* [Task brief]
The answer should be each line of the records that contains the word "update"; please copy them all.
┏━━
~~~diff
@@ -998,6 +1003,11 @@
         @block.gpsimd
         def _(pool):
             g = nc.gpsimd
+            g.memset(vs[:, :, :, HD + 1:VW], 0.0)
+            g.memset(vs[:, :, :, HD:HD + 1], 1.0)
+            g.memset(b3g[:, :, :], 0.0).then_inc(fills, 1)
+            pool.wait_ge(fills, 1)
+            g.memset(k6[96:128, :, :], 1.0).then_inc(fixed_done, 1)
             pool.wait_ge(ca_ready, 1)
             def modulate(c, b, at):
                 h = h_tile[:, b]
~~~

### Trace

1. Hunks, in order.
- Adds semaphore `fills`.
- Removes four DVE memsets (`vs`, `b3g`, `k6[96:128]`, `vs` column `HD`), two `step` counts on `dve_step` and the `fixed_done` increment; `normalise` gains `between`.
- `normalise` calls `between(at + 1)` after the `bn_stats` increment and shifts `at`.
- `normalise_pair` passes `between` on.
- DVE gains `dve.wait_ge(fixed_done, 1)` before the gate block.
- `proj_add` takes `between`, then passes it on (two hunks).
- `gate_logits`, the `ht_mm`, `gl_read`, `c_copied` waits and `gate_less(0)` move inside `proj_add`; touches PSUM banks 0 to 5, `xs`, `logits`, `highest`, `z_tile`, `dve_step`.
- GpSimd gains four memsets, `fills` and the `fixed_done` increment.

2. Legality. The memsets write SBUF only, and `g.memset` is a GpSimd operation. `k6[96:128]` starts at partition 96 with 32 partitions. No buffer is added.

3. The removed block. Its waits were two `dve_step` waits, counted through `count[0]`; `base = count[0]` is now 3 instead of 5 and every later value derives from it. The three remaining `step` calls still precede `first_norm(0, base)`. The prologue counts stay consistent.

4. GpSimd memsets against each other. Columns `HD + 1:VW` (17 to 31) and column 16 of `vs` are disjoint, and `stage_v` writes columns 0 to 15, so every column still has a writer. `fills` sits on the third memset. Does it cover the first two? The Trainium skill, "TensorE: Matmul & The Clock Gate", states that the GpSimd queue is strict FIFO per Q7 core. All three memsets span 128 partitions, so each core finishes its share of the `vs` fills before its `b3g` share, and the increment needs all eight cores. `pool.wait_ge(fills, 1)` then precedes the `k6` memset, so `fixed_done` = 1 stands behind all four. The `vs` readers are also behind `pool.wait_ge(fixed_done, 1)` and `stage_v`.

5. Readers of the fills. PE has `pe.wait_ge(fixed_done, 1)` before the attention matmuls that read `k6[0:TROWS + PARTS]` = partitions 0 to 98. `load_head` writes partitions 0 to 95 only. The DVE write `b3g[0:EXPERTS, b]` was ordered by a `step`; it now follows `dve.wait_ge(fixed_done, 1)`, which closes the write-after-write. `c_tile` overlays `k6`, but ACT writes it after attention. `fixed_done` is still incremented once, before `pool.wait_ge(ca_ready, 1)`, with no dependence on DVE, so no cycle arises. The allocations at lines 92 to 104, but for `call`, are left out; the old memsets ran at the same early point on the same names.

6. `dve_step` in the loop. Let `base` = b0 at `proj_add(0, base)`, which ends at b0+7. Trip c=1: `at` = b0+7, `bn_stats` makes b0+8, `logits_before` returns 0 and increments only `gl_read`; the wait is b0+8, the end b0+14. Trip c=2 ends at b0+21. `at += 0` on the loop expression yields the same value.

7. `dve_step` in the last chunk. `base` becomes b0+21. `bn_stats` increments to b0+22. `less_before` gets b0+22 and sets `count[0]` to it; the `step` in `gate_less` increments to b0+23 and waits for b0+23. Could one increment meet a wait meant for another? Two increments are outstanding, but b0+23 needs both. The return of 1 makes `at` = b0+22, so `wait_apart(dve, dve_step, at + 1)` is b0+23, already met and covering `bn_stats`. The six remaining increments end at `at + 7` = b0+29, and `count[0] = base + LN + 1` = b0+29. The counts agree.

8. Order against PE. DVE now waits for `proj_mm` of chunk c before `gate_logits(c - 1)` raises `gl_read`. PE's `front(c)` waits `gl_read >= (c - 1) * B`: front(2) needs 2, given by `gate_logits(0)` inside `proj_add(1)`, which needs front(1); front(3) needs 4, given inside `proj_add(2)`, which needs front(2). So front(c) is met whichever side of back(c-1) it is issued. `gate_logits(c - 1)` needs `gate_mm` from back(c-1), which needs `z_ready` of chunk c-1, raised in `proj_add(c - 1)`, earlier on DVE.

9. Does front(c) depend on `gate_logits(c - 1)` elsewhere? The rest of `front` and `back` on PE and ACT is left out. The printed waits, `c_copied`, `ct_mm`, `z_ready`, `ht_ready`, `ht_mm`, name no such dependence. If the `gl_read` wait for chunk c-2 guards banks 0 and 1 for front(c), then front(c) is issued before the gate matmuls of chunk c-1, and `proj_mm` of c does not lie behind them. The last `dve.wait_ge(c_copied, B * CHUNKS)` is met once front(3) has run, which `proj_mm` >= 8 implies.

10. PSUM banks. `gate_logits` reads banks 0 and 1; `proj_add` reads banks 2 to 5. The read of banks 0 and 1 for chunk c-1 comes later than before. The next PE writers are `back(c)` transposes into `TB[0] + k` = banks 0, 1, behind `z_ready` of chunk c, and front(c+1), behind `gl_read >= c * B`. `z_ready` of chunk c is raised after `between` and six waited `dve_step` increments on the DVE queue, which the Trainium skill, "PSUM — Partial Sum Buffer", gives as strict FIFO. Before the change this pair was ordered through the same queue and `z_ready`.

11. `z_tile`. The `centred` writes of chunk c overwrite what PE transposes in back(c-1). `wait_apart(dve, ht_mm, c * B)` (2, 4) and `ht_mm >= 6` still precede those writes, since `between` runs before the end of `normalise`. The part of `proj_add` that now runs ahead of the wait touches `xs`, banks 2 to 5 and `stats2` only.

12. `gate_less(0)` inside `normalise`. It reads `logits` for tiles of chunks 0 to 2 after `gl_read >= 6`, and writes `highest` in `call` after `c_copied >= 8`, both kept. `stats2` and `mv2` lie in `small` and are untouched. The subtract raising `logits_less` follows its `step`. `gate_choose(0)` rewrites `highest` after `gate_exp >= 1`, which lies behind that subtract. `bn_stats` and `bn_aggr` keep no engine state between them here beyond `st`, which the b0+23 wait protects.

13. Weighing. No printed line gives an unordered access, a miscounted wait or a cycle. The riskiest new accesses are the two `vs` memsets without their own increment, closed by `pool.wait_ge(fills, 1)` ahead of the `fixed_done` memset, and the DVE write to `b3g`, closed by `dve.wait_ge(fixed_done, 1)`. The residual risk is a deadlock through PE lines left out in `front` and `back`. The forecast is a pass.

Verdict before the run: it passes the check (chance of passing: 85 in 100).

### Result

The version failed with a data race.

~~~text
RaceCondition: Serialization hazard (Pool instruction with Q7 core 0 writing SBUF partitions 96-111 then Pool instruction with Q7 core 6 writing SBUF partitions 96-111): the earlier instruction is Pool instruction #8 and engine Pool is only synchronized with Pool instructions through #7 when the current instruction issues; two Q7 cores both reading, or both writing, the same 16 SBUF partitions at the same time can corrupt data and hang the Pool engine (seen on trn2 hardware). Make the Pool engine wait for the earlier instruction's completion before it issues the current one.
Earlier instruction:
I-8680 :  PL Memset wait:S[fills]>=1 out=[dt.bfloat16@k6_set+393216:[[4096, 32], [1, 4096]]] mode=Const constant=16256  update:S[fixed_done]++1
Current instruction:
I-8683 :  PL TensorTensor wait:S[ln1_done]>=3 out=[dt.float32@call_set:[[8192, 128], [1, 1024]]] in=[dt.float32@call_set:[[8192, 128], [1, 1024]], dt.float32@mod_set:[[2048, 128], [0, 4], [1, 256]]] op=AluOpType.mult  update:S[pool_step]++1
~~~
┗━━
* [Response for this exercise]
I-8680 :  PL Memset wait:S[fills]>=1 out=[dt.bfloat16@k6_set+393216:[[4096, 32], [1, 4096]]] mode=Const constant=16256  update:S[fixed_done]++1
I-8683 :  PL TensorTensor wait:S[ln1_done]>=3 out=[dt.float32@call_set:[[8192, 128], [1, 1024]]] in=[dt.float32@call_set:[[8192, 128], [1, 1024]], dt.float32@mod_set:[[2048, 128], [0, 4], [1, 256]]] op=AluOpType.mult  update:S[pool_step]++1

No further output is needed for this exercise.